Just 18 months after the United States Supreme Court struck down the federal ban on full-fledged sports wagering outside Nevada, there have been scores of agreements and acquisitions large and small, but this one, given the scale and scope, has to be the biggest. At least, it will create the largest gaming company in the world. 

“The [combination of these two companies] brings together a leading online sports betting operator in the United States (FanDuel) with a high profile national media partner in FOX,” the companies say in a press release. “The combined Group will benefit from a leading product ecosystem across free-to-play, daily fantasy sports, sports betting, horse racing, poker and casino to drive lower customer cost per acquisition and higher customer lifetime value.”

FOX Bet and FanDuel and what it all means

In May, The Stars Group (TSG) and FOX Sports unveiled plans for the since-launched FOX Bet, “the first-of-its kind national media and sports wagering partnership in the United States.” 

While it’s still early times in the U.S. sports betting market expansion, geographically and otherwise, the Canada-based TSG and Flutter, previously known as Paddy Power Betfair, are clearly preparing for more market consolidation and survival of the deepest pockets. 

Analyst at the stockbroker Davy told the Financial Times, “Our view is that [the US] will be a highly concentrated market with only three or four players at that top table.
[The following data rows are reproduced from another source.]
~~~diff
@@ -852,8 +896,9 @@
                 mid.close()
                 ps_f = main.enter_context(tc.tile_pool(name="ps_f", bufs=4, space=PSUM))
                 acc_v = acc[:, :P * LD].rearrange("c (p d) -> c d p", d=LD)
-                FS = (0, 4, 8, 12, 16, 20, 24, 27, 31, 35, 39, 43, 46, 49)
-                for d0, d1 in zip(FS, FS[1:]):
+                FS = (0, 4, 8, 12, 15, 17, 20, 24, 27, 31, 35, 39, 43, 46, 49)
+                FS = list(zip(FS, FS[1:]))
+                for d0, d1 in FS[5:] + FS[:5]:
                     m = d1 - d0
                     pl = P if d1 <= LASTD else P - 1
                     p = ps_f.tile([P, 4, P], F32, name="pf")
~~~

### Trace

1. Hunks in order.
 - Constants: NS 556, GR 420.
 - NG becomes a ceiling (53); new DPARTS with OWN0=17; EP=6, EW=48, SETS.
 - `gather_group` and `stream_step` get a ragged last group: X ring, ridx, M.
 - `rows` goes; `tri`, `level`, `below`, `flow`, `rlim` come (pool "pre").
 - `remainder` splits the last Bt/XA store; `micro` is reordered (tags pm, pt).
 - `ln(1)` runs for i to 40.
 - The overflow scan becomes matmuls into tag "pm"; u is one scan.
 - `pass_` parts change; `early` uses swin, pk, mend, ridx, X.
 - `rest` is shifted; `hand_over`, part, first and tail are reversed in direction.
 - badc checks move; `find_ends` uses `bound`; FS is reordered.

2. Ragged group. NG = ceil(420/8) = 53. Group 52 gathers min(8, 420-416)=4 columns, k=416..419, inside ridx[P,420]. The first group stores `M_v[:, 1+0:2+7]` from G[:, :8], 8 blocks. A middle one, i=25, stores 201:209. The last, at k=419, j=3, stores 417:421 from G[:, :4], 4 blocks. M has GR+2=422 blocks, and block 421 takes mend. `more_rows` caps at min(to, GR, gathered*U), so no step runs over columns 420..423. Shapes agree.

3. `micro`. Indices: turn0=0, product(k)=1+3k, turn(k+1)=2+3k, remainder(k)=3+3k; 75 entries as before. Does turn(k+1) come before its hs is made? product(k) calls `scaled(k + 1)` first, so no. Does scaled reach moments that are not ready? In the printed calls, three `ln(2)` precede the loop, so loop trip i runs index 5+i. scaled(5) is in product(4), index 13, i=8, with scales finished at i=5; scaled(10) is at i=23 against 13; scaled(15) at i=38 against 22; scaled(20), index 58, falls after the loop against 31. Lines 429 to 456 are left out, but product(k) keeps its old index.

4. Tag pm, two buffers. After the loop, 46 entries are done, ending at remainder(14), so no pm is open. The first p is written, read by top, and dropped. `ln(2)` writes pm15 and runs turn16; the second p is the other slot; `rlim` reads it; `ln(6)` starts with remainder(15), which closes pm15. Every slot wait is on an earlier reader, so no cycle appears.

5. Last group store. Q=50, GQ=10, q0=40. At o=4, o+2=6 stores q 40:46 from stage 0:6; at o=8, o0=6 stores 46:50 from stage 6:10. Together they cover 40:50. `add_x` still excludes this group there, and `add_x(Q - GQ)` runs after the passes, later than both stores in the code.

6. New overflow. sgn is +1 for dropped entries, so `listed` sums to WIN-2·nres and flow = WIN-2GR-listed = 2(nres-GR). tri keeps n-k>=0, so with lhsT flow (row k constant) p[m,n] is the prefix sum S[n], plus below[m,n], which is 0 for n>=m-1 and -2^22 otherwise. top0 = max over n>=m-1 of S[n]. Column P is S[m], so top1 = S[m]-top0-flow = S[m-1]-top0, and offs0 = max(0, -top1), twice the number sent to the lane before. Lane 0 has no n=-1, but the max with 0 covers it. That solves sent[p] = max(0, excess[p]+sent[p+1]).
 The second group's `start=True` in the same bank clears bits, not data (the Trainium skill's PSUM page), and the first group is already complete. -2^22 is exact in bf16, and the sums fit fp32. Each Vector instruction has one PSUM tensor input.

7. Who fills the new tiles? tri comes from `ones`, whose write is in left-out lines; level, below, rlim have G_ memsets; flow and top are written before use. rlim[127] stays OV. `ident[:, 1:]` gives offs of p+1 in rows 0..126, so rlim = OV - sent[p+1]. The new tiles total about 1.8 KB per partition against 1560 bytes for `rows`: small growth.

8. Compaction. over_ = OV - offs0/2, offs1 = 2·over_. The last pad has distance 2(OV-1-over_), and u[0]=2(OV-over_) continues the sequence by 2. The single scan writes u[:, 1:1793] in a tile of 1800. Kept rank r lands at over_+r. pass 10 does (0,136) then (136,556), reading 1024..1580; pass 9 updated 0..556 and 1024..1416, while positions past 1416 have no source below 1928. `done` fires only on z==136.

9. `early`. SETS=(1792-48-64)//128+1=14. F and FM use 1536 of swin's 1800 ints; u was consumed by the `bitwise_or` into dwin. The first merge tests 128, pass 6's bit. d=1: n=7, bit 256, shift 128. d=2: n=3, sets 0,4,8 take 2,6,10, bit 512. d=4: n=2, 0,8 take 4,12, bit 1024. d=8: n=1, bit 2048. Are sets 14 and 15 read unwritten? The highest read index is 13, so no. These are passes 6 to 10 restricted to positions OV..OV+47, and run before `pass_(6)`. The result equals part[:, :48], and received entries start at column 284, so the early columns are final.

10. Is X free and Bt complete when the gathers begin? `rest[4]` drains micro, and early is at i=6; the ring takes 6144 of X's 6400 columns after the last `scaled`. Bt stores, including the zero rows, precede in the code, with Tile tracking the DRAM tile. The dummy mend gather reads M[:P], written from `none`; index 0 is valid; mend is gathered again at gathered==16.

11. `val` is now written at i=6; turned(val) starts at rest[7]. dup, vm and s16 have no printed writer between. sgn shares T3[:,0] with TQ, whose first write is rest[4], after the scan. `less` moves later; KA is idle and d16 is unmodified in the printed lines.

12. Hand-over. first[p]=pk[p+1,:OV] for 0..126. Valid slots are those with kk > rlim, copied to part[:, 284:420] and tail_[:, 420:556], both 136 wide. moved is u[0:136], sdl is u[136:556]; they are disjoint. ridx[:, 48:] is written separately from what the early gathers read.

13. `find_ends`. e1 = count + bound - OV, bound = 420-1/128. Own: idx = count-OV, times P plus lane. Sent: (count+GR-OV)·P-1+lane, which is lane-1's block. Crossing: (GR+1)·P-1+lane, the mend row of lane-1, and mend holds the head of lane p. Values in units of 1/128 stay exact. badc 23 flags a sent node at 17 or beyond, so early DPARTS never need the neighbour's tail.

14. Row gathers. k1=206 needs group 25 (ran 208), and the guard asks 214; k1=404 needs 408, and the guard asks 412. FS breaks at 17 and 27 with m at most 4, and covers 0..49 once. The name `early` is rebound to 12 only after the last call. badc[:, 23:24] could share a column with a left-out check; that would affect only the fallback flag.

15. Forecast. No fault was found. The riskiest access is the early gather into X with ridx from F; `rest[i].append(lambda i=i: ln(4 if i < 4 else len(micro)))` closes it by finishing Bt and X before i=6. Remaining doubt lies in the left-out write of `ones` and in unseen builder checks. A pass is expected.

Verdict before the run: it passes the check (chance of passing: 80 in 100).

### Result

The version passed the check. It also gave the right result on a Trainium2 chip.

Flutter now owns two of those top four,” adding that other market leaders were likely to be bonus code-driven Bet365 and FanDuel’s rival DraftKings. 

We’ll set aside most of the financials and global ramifications and focus narrowly on what this deal means and may mean for legal sports betting in the United States, from the vantages: (1) What the combination of FanDuel and FOX Bet will look like; (2) What it may mean for sports bettors (consumers); and (3) impact on other players and sportsbooks in the market, and a prediction. 

1. FanDuel and FOX Bet: Two out of four ain’t bad

How many sportsbooks can survive in the U.S. on razor-thin margins getting sliced even further as more sportsbooks pay the price of peace with certain pro leagues?

Well it's obvious now why William Hill fell in line on "official league data" with @NBA: Today it was announced that WH sportsbook will be coming to Capital One Arena in DC.

Caps/Wiz owner Ted Leonsis is also Sportradar investor

Will be 1st sportsbook in US at pro sports venue https://t.co/ZdJOfgqGWa

— Sports Handle (@sports_handle) October 3, 2019

Because only a few are actually generating real revenue in New Jersey about a year after the majority of them have debuted. (European powerhouse Bet365 only recently came aboard in NJ). Those few include FanDuel, DraftKings and William Hill.  FOX Bet, replacing the sunsetting BetStars operated by TSG, only recently entered New Jersey as well as Pennsylvania. 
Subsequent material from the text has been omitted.